Am 2. Juli 2026 zeichnete das Europäische Patentamt in Berlin sechs Innovator*innen mit dem Europäischen Erfinderpreis aus. Die prämierten Erfindungen reichen von intelligentem Batterierecycling über Malariaimpfstoffe bis hin zur Erschließung des therapeutischen Potenzials von Wattwürmern. Sie alle stehen für technische Lösungen, die dazu beitragen, gesellschaftliche Herausforderungen zu bewältigen und den technischen Fortschritt in Europa voranzutreiben. Unter den Preisträger*innen befindet sich auch eine Frau: die Biotechnologin Angeliki Triantafyllou, die in der Kategorie "Industrie" ausgezeichnet wurde. Als Forschungsleiterin bei Oatly entwickelte sie ein Verfahren, das Hafer in eine schmackhafte Alternative zu Kuhmilch verwandelt und prägte damit den Erfolg von Hafergetränken als nachhaltigere Alternative zu tierischen Produkten maßgeblich.
Triantafyllou setzte bei der Entwicklung neben Amylasen eine Proteindeamidase ein, um das Haferprotein löslich zu machen, ohne es in kleinere, bittere Fragmente zu zerlegen. Der Prozess läuft in der Regel bei 55 °C ab, was zu einer "weißeren" Flüssigkeitsgrundlage, einem verbesserten Proteingehalt und einem feineren, stabileren Schaum führt.

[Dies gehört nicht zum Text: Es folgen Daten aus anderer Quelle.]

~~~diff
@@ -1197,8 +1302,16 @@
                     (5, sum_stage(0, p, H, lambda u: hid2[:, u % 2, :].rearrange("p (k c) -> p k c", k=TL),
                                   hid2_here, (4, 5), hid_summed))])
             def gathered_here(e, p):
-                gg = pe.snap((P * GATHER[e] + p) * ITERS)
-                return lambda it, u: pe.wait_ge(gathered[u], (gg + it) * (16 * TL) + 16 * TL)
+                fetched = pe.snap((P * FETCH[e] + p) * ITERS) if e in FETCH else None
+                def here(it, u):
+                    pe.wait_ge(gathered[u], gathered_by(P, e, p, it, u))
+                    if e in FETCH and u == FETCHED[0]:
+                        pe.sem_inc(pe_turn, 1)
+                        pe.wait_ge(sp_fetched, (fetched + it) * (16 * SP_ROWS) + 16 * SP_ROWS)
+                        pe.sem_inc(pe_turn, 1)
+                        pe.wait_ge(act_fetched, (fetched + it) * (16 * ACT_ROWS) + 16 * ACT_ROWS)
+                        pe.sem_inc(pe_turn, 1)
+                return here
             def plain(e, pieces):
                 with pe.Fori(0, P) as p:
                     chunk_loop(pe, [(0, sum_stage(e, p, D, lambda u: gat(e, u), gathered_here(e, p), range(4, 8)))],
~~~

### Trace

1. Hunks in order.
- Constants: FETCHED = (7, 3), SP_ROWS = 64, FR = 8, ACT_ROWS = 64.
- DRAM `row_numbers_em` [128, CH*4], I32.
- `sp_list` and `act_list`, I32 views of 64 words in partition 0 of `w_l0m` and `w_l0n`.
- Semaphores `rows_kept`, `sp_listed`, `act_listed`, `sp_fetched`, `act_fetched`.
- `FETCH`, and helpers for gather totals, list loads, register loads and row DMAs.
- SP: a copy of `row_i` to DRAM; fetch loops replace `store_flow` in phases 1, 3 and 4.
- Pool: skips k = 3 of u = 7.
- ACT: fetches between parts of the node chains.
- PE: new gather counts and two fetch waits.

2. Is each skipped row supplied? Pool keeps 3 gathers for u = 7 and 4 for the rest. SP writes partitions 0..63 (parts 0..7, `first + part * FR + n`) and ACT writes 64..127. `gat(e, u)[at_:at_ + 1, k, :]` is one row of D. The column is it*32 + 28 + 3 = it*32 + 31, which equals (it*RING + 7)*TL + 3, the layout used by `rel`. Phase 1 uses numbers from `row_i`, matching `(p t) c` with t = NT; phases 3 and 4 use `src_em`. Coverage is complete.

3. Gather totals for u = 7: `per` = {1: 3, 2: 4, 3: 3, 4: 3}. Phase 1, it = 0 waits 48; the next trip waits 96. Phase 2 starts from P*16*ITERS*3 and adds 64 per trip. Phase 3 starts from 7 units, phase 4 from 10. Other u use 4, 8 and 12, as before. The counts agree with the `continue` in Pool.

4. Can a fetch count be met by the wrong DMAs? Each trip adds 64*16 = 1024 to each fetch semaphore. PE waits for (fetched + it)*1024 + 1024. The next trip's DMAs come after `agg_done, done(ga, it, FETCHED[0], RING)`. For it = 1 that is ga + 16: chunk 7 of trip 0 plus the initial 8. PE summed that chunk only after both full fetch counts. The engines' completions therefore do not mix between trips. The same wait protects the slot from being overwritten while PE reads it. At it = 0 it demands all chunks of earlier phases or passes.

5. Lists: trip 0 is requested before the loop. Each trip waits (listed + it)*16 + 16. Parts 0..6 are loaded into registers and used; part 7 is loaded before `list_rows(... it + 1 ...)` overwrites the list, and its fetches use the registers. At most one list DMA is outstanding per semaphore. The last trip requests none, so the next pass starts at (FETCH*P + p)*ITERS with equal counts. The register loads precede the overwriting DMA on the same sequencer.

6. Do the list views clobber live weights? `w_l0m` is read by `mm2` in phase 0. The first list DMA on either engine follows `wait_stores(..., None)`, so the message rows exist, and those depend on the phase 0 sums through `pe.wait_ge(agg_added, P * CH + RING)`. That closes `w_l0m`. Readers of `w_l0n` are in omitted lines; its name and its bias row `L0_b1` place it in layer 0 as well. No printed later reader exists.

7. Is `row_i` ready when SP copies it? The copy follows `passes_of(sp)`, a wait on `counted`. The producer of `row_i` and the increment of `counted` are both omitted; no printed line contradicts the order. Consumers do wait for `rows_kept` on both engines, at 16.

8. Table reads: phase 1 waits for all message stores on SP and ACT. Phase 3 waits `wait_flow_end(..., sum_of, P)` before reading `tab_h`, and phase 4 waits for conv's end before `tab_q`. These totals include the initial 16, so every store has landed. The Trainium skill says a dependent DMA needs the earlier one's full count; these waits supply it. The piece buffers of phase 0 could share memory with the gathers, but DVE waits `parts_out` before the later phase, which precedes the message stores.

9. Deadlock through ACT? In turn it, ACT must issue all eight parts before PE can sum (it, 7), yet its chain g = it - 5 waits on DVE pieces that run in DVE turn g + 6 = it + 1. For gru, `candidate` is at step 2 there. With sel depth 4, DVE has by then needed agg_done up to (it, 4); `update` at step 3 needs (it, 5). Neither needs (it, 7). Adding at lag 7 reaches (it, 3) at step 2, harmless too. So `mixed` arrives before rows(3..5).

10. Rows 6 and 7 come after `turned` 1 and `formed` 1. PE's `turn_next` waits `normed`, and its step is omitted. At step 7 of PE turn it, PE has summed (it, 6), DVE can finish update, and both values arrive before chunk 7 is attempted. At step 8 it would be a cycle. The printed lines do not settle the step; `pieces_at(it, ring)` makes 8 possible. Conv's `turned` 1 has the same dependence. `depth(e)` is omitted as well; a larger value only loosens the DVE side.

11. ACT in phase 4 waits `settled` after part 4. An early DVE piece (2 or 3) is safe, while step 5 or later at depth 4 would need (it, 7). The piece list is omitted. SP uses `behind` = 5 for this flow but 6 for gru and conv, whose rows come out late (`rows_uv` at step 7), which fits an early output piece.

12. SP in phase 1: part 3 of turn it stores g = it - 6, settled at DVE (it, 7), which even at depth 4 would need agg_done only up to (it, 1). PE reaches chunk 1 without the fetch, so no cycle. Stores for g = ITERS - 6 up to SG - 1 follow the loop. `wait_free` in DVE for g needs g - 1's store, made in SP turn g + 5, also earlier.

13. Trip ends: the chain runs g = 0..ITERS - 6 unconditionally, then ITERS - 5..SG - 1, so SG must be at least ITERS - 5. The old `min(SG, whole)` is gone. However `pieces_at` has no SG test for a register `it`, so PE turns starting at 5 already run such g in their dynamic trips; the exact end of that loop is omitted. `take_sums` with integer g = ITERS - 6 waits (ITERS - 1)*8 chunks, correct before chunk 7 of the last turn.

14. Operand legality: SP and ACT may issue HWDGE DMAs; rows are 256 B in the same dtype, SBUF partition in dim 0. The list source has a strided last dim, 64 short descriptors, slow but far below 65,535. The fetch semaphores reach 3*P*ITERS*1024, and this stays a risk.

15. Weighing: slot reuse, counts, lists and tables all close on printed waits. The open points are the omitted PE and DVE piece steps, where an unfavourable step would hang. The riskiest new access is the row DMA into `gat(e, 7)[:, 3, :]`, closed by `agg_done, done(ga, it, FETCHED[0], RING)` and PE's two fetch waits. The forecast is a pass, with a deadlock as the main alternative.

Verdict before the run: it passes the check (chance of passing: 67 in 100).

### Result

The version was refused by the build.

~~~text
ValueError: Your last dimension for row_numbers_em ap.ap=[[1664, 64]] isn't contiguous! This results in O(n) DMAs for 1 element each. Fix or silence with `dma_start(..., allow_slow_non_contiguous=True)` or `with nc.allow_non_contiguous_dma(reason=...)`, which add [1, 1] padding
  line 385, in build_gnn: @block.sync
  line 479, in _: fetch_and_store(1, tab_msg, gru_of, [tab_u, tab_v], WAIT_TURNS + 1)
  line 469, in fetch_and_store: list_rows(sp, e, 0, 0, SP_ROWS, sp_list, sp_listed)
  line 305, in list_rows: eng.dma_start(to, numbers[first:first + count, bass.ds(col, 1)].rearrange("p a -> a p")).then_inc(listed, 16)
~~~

Dadurch konnten Hafergetränke hinsichtlich Geschmack, Konsistenz sowie Funktionalität deutlich verbessert werden und erfreuen sich mittlerweile größerer Beliebtheit.

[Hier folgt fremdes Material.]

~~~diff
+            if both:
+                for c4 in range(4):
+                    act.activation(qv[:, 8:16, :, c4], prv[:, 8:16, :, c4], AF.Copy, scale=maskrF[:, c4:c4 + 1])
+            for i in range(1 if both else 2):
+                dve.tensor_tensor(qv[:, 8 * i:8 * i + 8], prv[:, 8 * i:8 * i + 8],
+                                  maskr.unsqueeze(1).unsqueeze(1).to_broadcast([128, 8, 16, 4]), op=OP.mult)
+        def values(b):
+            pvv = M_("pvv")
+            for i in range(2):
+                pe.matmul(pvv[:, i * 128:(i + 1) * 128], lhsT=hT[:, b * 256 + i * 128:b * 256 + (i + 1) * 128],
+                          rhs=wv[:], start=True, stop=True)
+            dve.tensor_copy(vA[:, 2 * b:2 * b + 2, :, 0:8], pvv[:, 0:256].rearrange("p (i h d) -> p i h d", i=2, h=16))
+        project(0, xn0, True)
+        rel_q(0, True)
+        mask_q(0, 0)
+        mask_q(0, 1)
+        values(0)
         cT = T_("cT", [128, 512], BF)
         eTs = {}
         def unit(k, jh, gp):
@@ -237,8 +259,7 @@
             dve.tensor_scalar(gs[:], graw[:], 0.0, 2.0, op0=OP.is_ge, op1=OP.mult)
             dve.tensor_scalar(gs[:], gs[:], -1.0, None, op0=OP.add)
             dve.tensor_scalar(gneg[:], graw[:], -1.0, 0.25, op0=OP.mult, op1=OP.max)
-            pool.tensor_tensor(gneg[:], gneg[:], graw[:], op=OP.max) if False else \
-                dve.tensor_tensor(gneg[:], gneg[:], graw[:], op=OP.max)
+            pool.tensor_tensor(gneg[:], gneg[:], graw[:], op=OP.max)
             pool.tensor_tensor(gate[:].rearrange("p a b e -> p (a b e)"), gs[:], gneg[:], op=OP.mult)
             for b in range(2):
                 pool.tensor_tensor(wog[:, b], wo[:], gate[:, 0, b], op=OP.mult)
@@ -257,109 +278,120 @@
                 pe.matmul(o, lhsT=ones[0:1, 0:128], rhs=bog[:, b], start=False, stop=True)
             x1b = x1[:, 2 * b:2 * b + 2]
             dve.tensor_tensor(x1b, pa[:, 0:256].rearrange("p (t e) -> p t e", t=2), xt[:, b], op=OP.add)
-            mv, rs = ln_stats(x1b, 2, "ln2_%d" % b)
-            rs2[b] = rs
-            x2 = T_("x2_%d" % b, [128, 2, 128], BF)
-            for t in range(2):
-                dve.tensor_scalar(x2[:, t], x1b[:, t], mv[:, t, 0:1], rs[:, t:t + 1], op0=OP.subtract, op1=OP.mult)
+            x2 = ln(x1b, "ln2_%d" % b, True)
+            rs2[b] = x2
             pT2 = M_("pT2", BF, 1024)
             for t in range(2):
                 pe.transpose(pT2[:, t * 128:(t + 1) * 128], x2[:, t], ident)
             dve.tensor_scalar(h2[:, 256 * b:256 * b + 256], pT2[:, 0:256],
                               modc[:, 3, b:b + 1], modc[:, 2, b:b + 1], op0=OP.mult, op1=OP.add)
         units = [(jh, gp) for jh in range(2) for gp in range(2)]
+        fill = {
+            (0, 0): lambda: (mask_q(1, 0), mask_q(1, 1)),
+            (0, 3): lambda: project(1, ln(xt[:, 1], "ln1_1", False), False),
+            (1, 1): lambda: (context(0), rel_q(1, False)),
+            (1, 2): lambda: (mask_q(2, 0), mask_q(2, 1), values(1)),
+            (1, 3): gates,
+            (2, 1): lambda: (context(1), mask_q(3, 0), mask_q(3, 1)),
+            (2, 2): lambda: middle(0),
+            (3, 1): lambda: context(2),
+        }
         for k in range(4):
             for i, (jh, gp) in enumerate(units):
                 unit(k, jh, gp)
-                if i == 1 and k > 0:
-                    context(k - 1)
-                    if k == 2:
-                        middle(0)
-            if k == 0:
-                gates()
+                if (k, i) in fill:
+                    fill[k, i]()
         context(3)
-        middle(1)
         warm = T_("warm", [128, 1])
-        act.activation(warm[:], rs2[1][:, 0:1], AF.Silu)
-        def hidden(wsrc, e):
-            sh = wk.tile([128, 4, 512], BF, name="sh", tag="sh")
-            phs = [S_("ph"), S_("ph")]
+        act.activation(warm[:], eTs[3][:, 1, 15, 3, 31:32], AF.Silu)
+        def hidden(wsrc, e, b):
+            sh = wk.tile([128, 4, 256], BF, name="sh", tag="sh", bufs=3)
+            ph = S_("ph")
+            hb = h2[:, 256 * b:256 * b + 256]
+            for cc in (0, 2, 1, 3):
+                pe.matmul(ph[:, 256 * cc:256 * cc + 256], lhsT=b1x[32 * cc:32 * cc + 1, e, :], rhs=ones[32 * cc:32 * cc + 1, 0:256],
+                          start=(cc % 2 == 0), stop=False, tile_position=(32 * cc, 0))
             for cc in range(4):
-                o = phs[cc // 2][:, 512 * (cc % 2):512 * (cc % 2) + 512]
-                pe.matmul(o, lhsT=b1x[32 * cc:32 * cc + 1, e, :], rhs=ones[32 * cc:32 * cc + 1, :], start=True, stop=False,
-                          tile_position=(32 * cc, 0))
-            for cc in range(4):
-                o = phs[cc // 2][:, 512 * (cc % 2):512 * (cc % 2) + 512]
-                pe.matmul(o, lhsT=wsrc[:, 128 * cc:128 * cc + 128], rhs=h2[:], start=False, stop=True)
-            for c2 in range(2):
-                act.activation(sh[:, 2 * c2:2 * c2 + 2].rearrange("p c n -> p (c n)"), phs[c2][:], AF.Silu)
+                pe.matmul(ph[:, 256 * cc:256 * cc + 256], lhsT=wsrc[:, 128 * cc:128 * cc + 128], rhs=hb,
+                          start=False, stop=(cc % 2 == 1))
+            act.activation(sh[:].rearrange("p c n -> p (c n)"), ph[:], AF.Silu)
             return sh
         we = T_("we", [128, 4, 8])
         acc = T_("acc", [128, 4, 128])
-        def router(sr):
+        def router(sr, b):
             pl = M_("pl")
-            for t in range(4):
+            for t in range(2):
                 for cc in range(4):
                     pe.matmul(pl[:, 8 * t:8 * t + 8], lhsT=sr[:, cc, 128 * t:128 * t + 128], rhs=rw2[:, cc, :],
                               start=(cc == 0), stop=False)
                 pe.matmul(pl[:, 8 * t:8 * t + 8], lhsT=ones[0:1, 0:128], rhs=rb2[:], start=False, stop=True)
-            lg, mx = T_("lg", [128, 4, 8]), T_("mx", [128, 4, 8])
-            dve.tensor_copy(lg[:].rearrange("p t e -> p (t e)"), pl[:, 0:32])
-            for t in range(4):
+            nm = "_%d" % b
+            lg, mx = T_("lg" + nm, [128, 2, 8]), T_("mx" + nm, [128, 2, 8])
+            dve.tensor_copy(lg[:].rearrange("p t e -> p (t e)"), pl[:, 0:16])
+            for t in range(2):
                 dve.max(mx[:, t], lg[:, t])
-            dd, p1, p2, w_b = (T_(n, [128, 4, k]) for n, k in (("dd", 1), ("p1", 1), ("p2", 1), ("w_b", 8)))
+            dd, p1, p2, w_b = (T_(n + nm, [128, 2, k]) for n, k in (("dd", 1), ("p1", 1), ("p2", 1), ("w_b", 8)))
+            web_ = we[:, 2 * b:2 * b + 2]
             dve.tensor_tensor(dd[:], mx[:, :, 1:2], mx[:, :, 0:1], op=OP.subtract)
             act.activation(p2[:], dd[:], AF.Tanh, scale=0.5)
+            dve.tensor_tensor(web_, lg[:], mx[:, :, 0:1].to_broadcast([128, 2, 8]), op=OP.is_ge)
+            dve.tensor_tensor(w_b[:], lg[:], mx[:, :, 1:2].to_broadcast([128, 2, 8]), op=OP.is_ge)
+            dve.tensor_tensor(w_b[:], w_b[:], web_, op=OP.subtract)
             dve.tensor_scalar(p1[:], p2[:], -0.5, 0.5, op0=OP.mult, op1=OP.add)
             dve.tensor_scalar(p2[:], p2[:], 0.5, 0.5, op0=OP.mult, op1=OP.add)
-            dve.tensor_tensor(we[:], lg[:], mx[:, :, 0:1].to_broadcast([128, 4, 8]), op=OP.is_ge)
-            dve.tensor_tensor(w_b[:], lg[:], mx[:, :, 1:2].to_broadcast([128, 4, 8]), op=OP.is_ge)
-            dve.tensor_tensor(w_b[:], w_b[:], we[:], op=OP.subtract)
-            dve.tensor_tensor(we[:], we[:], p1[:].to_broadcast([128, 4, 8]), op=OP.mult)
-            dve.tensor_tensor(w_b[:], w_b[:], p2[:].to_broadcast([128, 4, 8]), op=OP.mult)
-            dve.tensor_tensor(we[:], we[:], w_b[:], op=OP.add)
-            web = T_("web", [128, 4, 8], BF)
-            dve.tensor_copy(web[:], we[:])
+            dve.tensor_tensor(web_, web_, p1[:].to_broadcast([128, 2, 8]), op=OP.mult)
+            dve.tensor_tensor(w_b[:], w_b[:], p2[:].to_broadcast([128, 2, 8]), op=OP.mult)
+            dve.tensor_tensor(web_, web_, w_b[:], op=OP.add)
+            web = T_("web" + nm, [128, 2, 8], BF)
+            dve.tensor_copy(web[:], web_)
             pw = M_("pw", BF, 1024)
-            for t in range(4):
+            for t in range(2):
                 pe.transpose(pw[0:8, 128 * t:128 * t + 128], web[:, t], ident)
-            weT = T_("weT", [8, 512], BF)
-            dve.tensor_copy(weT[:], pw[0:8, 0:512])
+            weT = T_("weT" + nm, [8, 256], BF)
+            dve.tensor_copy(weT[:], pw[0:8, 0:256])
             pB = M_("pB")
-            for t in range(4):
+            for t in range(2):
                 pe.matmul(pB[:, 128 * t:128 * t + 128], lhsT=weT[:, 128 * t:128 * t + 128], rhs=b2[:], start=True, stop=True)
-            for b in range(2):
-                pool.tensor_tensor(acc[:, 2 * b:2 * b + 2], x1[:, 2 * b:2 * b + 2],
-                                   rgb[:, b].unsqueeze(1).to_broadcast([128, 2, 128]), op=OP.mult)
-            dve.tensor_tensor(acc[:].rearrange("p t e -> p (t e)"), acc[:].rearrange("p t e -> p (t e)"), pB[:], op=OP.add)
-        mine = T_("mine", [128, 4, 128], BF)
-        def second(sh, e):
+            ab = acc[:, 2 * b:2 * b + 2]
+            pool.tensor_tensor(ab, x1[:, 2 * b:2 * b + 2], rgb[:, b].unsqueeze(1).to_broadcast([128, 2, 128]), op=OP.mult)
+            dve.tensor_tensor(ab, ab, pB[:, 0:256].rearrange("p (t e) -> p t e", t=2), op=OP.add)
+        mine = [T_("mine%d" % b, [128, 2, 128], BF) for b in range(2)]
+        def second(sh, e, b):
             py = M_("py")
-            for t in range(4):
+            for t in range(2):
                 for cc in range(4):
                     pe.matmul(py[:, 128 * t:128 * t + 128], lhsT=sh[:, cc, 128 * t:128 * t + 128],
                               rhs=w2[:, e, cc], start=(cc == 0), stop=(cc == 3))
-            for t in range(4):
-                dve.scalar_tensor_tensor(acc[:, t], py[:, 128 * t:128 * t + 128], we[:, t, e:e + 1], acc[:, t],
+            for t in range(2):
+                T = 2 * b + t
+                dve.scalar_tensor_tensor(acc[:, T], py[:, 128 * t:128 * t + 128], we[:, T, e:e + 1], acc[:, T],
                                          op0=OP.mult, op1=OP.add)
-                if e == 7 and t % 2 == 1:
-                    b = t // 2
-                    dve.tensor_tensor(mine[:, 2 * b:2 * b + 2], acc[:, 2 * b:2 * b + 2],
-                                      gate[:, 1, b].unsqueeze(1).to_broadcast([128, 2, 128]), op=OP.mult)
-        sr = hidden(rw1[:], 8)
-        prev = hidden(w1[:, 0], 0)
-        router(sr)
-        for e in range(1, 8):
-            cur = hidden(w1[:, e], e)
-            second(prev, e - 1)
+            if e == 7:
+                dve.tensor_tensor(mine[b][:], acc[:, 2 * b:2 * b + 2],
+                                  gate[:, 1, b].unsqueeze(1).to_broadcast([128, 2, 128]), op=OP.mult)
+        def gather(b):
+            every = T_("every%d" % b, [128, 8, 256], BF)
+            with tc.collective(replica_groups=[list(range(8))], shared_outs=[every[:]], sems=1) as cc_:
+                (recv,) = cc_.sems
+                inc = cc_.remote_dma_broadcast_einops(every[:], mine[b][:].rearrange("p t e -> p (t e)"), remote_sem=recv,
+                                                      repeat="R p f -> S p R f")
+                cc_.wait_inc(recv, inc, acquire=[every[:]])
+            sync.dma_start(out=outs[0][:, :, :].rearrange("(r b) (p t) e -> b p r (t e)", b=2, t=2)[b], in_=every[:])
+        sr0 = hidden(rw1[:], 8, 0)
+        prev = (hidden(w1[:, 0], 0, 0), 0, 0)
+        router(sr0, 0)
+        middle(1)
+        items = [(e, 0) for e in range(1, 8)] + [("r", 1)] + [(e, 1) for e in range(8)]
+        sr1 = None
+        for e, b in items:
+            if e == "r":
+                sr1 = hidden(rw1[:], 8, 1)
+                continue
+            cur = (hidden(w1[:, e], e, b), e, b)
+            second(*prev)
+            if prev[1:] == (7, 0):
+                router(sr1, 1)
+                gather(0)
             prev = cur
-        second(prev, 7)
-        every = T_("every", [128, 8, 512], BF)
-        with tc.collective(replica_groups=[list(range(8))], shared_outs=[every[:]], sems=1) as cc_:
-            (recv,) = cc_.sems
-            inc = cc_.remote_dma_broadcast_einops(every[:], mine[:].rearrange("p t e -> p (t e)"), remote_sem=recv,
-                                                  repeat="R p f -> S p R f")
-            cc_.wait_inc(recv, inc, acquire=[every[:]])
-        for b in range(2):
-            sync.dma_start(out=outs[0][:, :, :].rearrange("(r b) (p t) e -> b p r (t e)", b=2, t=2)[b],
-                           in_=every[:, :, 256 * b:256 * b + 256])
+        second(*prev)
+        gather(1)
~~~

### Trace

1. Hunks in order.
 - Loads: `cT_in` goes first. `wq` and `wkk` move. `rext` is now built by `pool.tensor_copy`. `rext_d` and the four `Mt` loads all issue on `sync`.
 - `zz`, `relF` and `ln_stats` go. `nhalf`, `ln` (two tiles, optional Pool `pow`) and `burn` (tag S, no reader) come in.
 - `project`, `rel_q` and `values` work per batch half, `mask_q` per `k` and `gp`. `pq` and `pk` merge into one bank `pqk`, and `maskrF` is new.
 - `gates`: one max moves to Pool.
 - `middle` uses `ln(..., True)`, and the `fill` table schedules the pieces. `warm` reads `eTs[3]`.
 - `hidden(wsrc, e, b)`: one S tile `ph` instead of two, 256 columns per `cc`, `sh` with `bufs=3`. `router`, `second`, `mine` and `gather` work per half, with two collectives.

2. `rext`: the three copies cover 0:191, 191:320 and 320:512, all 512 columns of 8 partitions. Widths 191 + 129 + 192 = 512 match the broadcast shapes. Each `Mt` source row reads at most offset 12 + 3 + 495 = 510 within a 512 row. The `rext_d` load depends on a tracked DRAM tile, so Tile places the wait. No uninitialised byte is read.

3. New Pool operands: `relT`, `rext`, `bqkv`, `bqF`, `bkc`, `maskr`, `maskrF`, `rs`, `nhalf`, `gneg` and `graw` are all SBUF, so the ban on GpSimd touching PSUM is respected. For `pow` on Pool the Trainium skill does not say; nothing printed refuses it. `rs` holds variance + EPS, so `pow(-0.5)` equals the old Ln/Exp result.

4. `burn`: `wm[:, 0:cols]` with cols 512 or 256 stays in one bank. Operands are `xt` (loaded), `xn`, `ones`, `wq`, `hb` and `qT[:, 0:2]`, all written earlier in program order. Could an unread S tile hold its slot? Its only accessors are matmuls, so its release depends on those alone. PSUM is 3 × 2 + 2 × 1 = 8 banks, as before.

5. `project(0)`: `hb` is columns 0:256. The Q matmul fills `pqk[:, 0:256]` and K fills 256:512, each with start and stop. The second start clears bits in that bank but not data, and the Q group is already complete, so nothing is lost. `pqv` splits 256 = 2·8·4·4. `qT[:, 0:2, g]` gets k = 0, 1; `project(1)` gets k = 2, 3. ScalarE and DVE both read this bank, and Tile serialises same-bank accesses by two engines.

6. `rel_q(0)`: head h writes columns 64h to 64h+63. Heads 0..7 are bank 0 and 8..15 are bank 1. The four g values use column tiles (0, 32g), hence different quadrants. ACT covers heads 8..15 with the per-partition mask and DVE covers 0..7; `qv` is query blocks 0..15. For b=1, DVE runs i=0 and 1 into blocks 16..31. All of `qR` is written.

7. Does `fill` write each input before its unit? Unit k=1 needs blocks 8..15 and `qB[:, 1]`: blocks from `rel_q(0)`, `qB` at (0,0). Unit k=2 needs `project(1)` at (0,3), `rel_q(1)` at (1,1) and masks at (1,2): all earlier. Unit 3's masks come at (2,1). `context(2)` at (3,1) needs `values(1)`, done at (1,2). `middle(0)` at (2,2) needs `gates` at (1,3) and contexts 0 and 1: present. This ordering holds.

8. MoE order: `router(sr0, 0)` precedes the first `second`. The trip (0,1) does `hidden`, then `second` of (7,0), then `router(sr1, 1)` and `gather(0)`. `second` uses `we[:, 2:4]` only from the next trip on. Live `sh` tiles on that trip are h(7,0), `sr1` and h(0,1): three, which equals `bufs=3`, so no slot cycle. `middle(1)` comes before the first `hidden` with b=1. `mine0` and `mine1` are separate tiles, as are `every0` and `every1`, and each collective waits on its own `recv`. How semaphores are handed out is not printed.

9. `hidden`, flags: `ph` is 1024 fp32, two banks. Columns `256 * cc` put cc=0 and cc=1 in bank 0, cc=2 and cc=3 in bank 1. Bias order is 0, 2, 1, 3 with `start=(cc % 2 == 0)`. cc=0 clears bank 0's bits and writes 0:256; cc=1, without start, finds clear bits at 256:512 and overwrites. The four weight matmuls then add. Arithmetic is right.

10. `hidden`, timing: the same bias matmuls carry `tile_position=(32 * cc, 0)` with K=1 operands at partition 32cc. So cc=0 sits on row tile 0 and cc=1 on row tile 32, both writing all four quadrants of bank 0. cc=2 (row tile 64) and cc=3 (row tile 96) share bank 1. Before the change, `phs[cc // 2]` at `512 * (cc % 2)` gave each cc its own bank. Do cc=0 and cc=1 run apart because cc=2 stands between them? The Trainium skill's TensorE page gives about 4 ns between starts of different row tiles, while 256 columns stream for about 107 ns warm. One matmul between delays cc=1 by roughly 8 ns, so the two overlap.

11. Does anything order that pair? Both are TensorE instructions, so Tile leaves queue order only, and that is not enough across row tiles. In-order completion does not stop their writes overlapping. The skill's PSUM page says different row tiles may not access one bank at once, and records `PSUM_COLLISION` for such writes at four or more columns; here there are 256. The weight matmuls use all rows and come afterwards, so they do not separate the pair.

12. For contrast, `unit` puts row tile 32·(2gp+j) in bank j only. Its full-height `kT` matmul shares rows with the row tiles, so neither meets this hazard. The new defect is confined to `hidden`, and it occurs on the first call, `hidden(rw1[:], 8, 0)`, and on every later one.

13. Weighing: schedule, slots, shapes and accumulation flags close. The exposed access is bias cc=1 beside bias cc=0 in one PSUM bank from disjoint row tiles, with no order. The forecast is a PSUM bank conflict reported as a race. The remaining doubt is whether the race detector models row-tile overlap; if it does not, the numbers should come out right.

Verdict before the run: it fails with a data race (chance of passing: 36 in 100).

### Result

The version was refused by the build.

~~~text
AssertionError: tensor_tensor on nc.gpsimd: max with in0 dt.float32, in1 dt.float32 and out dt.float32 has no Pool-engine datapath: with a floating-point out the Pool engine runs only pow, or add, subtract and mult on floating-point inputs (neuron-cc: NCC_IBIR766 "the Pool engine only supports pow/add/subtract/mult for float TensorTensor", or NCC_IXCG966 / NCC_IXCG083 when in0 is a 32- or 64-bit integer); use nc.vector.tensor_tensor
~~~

Ihre Arbeit lässt sich dem technologischen Sektor Chemie zuordnen (eigene Zuordnung auf Basis der IPC-Technologie-Konkordanztabelle der Weltorganisation für geistiges Eigentum). Mit einem Frauenanteil von 23,7 Prozent weist dieser Sektor beim Europäischen Erfinderpreis einen vergleichsweise hohen Wert auf. Nur die Sektoren Instrumente (24,3 Prozent) und Sonstige Gebiete (25,0 Prozent) erreichen höhere Anteile. Letzterer ist aufgrund der geringen Zahl von vier Auszeichnungen jedoch nur eingeschränkt aussagekräftig.
Insgesamt zeigt sich beim Europäischen Erfinderpreis ein deutlicher Fortschritt beim Frauenanteil. Während im Zeitraum von 2006 und 2010 lediglich 6,5 Prozent der ausgezeichneten Erfinderinnen weiblich waren, hat sich der Anteil im aktuellen Jahrzehnt (2021–2026) auf 39,5 Prozent erhöht. Damit ist das Geschlechterverhältnis heute deutlich ausgewogener als noch vor zwei Jahrzehnten – ein Zeichen dafür, dass die Leistungen von Frauen in der europäischen Innovationslandschaft zunehmend sichtbar werden.